This is what we have currently in 1970 to 2000 and then you see how that corresponds
to the map of the mangrove presence today, pretty much limited to southeast coast of
Louisiana as well as around Florida. Then you can look at the projections, based
on those downscaled climate projections that we obtained from the Geo Data Portal.
This is one scenario here. Let's see. I'm going to switch over to my little wand. This
is with a B1 emissions scenario. You can look at this for a lower emission scenario, so
more of a climate stabilization type scenario. The colors here correspond to the predicted
percentage of each polygon that is dominated by mangroves.
Versus a higher emission scenario. This is the A2 emission scenario. You see the change
and the difference in the projected areas of mangrove dominance.
Another example, and again, this is from Mike Osland. We want to look at, say, how does
precipitation affect the coastal wetland occurrence along the gradient on the western coast of
the Gulf of Mexico. Starting out we have some idea of how the
system might behave. In this case, that precipitation has a big impact on the type of wetland that
you would see along the coast. You get a change in the ratio between unvegetated
and vegetated wetlands in Texas. The question is how could this change? The
objective here is to use precipitation and the coastal wetland occurrence data to develop
some kind of model of abundance of these types of wetlands along the coast.
We already have the coastal wetland data and so where can you get the climate data for
your observations and your projections? Again, use the Data Portal and you can get
your past climate data. In this case, we're looking at precipitation and you see the timestep
here; this is daily data. You have it for these individual grid IDs.
Then you can develop your model.

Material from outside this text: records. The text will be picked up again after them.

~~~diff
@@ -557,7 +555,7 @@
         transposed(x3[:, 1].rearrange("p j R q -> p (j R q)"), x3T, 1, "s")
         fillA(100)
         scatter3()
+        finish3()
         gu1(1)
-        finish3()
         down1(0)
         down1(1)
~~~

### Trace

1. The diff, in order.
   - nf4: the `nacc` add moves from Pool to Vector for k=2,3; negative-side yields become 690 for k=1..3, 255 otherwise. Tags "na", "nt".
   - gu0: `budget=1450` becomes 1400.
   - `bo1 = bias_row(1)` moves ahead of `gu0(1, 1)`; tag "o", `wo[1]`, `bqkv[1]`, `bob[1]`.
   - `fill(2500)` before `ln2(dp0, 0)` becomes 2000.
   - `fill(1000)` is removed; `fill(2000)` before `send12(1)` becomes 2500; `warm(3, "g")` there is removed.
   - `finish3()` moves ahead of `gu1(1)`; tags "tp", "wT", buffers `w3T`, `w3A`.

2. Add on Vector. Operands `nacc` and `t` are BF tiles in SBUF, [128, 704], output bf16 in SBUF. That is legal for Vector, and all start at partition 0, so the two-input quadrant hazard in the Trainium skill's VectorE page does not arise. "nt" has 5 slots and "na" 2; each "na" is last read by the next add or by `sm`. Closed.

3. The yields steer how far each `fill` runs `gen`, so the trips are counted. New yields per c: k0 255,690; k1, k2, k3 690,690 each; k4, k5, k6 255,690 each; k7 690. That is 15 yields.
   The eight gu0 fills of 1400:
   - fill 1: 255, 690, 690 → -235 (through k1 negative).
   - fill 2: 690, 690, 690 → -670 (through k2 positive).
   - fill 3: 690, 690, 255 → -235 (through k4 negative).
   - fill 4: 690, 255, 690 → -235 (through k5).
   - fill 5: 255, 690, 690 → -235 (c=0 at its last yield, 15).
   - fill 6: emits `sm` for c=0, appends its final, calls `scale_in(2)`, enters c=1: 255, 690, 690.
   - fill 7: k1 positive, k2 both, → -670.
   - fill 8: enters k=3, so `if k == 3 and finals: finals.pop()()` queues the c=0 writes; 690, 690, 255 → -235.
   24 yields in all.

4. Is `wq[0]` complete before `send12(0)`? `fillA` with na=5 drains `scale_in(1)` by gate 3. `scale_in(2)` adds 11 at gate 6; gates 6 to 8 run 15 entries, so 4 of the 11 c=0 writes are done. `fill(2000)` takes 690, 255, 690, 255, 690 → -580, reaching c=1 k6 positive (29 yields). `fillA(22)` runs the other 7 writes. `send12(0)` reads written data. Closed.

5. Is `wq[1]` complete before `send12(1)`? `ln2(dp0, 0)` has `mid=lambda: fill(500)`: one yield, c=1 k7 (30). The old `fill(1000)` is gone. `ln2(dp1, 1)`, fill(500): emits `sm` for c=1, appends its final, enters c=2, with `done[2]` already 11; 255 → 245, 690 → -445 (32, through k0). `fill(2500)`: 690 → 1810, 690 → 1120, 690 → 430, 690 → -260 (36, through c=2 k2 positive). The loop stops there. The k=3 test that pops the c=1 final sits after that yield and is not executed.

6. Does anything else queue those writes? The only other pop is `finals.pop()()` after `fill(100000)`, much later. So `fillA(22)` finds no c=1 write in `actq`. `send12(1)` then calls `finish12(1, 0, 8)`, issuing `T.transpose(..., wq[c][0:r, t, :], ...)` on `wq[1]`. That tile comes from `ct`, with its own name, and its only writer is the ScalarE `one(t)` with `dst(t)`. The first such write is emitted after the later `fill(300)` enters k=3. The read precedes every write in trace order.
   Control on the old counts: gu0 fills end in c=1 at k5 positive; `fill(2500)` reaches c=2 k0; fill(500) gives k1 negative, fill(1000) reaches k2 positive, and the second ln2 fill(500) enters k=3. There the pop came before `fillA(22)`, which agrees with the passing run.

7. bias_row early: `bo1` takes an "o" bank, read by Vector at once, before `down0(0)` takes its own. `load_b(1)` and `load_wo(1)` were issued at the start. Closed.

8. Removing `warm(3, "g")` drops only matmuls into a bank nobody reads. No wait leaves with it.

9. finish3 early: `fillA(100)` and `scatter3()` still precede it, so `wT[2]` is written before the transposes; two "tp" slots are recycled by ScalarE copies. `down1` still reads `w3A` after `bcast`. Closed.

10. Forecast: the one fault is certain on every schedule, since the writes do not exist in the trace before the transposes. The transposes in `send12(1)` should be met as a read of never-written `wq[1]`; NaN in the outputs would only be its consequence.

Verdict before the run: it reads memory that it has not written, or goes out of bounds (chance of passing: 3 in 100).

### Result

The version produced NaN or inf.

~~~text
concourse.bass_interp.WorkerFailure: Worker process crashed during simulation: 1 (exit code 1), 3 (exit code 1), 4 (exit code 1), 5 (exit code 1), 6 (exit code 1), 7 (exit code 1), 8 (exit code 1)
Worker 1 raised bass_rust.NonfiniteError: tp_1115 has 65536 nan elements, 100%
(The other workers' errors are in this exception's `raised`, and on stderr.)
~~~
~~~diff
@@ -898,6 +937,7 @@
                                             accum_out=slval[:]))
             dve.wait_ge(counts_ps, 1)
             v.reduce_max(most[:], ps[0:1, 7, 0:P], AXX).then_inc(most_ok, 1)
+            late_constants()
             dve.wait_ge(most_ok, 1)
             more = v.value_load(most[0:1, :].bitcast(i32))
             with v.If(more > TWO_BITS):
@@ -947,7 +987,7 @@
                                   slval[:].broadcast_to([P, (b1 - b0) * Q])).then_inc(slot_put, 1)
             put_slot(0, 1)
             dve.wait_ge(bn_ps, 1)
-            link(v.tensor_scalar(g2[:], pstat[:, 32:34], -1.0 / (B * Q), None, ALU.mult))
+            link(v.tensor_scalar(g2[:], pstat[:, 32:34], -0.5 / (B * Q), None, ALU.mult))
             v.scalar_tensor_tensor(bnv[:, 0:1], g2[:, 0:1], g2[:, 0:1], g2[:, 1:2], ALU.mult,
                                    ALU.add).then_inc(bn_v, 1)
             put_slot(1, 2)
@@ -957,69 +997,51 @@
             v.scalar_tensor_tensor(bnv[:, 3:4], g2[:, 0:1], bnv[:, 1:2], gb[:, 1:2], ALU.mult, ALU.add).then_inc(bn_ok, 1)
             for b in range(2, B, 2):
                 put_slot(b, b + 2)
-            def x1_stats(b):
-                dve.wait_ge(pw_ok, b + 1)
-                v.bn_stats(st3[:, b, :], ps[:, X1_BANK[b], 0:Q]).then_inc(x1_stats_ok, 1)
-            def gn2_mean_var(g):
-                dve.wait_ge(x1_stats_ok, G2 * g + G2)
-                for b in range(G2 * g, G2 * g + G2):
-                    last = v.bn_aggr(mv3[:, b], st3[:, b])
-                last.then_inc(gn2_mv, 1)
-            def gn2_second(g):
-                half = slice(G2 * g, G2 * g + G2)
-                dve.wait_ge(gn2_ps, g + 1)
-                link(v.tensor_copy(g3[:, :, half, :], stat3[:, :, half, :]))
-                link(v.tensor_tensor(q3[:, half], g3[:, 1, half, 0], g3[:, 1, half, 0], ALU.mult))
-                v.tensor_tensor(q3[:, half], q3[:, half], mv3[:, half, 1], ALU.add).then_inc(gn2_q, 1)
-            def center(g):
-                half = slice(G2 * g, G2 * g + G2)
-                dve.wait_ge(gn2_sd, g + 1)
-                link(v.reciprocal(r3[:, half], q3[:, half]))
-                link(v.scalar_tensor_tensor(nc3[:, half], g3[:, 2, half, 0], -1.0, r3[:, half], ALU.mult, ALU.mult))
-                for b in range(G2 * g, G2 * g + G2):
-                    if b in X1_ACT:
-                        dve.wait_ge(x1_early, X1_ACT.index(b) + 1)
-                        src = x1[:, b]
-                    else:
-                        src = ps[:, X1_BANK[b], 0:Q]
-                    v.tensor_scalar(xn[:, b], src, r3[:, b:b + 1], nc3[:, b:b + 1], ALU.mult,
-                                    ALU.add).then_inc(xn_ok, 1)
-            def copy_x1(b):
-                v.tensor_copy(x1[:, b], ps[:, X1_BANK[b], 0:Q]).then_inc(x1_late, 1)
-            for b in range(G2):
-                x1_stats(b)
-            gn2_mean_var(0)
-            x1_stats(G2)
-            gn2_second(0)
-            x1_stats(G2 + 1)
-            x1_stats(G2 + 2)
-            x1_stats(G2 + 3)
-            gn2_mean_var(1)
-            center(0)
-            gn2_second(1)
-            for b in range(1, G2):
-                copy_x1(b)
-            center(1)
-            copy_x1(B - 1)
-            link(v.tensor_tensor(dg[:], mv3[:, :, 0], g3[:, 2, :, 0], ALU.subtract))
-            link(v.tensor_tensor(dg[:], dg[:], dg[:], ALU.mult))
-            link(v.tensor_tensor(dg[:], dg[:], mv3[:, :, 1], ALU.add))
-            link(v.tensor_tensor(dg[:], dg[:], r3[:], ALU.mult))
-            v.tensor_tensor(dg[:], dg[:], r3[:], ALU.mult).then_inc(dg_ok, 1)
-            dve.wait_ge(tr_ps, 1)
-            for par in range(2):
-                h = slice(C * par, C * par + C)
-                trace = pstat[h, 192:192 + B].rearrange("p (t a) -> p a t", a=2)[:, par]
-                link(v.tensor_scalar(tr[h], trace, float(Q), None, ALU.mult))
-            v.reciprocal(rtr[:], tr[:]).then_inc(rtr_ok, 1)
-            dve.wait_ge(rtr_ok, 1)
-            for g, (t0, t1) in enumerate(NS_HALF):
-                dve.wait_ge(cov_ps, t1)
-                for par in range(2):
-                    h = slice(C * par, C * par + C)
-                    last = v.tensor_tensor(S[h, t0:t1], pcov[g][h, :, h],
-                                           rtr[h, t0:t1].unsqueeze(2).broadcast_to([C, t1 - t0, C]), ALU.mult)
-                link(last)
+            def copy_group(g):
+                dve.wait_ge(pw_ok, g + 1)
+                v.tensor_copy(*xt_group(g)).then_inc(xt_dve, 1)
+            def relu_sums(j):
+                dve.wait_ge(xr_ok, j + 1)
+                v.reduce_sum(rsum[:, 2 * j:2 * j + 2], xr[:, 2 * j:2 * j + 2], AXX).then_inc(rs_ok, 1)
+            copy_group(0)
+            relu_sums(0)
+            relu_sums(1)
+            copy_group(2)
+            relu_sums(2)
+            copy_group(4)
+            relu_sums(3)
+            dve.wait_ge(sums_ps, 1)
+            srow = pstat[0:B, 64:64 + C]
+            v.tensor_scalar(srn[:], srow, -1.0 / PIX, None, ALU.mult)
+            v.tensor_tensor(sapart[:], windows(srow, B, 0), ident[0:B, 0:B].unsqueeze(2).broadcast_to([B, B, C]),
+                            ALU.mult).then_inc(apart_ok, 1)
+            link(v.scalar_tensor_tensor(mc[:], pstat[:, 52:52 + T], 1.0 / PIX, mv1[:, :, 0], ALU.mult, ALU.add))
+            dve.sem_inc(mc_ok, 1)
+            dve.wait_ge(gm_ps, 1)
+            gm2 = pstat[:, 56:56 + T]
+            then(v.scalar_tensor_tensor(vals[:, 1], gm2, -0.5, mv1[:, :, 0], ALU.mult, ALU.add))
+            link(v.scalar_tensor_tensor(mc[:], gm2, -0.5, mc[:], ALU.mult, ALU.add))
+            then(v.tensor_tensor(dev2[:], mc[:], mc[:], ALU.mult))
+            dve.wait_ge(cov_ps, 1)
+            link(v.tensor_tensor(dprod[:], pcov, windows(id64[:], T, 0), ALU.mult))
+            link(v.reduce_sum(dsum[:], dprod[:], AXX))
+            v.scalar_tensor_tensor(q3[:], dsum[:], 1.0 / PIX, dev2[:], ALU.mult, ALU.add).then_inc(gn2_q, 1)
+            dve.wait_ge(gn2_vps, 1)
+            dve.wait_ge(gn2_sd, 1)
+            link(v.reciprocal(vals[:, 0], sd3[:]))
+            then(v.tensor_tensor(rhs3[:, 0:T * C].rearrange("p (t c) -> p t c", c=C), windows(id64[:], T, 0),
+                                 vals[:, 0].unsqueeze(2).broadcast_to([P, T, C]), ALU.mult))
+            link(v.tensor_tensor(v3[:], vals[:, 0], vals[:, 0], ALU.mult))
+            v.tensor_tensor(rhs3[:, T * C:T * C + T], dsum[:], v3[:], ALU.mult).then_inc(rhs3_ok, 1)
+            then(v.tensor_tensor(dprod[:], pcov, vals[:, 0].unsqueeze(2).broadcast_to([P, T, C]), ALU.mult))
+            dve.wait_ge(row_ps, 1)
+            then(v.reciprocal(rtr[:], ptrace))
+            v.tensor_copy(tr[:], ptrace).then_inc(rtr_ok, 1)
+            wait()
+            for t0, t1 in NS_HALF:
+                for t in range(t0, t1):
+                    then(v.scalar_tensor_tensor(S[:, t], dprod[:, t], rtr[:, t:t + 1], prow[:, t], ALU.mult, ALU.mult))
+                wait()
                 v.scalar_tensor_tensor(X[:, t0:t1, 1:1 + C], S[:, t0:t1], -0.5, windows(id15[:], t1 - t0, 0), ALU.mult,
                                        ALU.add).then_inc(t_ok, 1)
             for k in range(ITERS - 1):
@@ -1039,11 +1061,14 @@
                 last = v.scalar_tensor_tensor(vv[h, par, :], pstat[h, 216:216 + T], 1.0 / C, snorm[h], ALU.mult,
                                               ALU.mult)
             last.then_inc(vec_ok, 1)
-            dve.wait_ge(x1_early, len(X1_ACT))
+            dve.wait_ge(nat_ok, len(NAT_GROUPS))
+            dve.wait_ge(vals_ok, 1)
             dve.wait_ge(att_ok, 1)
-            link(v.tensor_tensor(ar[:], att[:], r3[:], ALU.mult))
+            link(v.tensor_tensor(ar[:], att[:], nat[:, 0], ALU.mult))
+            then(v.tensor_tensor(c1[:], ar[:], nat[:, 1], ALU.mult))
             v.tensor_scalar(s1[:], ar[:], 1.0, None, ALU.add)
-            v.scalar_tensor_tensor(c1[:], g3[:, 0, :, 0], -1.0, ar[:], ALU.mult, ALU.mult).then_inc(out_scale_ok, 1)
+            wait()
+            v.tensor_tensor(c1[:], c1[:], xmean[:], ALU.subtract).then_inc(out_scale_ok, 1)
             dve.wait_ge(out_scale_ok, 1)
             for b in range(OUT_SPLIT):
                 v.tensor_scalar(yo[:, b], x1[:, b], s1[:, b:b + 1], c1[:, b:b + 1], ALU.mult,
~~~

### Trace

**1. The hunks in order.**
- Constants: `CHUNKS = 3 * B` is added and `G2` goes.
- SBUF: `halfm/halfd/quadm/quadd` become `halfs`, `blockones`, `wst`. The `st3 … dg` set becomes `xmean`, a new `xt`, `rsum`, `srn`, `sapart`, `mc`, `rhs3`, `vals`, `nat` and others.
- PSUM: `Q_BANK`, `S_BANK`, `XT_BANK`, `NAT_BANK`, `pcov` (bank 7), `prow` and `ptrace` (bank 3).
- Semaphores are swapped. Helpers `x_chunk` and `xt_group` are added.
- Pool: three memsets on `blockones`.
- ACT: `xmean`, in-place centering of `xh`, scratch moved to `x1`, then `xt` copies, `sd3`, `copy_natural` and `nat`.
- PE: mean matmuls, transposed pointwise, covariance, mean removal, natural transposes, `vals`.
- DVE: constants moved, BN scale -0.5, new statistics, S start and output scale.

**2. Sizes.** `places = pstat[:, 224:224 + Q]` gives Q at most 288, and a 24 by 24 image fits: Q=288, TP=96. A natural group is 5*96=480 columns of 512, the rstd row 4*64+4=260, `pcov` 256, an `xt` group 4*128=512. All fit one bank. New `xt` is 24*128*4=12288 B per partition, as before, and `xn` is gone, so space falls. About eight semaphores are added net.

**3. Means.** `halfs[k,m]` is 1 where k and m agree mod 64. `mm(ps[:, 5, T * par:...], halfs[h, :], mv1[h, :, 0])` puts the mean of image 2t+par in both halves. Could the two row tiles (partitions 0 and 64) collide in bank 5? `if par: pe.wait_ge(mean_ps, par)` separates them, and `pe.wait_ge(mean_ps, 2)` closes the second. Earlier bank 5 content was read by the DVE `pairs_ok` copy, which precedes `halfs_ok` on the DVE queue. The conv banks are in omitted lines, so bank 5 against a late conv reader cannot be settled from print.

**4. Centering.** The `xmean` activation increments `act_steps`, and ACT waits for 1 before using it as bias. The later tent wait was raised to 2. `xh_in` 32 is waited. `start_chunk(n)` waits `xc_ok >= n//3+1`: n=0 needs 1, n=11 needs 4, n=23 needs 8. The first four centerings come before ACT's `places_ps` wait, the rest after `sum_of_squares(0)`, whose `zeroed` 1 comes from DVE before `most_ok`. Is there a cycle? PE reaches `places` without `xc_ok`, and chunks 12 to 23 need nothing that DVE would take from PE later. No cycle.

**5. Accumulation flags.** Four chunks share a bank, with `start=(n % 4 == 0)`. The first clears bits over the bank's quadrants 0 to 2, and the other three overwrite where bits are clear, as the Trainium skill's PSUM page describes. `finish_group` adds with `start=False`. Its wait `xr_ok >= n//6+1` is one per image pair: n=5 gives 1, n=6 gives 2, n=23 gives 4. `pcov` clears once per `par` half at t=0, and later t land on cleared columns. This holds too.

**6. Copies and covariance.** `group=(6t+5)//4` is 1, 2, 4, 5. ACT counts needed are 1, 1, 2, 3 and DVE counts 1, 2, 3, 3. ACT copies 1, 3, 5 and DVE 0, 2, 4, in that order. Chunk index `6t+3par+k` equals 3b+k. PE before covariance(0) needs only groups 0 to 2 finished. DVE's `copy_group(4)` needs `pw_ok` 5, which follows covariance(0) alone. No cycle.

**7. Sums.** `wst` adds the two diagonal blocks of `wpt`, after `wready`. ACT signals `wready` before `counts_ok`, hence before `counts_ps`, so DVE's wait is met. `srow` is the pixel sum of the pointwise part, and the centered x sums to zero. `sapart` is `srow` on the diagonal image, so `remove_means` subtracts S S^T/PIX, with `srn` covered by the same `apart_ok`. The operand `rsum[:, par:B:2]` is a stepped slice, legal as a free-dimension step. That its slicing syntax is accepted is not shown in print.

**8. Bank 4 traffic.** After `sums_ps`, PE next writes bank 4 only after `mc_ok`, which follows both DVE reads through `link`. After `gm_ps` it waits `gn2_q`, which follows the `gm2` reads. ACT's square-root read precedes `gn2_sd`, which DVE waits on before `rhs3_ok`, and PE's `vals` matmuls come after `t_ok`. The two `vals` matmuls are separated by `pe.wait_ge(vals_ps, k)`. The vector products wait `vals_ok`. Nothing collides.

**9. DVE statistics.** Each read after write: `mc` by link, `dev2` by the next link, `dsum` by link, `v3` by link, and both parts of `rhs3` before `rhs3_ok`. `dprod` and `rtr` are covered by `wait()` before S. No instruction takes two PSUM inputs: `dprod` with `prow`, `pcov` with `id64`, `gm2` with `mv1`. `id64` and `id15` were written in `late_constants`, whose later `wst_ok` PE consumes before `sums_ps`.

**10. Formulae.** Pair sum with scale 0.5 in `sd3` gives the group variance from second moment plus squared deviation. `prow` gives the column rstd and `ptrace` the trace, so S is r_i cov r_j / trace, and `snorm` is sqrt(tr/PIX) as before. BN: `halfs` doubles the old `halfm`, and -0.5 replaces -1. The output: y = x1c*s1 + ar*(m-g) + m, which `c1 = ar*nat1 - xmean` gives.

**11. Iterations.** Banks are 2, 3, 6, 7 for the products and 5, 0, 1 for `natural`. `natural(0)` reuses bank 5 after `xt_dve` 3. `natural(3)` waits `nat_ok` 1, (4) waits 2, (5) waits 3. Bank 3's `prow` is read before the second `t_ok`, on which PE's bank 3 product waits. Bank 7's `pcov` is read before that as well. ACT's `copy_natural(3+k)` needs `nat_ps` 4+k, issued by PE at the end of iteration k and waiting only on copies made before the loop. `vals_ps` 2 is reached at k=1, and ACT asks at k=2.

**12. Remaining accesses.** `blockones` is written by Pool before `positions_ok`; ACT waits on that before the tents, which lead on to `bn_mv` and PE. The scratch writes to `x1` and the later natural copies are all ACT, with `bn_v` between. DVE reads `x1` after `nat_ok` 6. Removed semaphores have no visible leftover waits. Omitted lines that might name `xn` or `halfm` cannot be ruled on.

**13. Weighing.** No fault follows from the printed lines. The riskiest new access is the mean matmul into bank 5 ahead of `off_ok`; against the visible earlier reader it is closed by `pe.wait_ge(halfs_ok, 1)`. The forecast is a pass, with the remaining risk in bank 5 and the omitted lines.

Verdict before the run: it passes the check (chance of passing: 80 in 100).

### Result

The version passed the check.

You have your percentage of tidal saline wetlands that
are dominated by unvegetated and you look at the relationship between that and precipitation.
Hopefully, it's really improving your ability because you're taking out all that time devoted
to getting sometimes terabytes worth of data and then manually slicing and dicing that
dataset up to get it into both the format and in the area that you need.
Then the final example I'm going to show you is another aspect of the Data Portal that
we've been working on and right now we call it the Derivative Climate Portal. This has
been with a user group with myself and some other folks in the Fish and Wildlife Service
or in the LCCs and in the USGS and in NOAA as well.
The idea behind looking at this Derivative Portal is we wanted to look at climate indices
because we realized a lot of times if you get a climate projection of, say, mean temperature
change over 70 to 100 years, it's really hard to link that to the biology or the ecology.
Animals or plants or organisms aren't necessarily going to respond if the mean temperature changes
from 60 degrees Fahrenheit to 65 degrees Fahrenheit. What does that mean exactly?
You might be able to find in the literature that there is different thresholds or indices
for a particular species that are very important and so can we speed up this process through
the Data Portal and be able to calculate some of these indices on the fly and then access
those? Here's the website. We'll go over this again.
Again, this is a little bit separate from the Data Portal but the same project so it's
the Derived Downscaled Climate Projection Portal.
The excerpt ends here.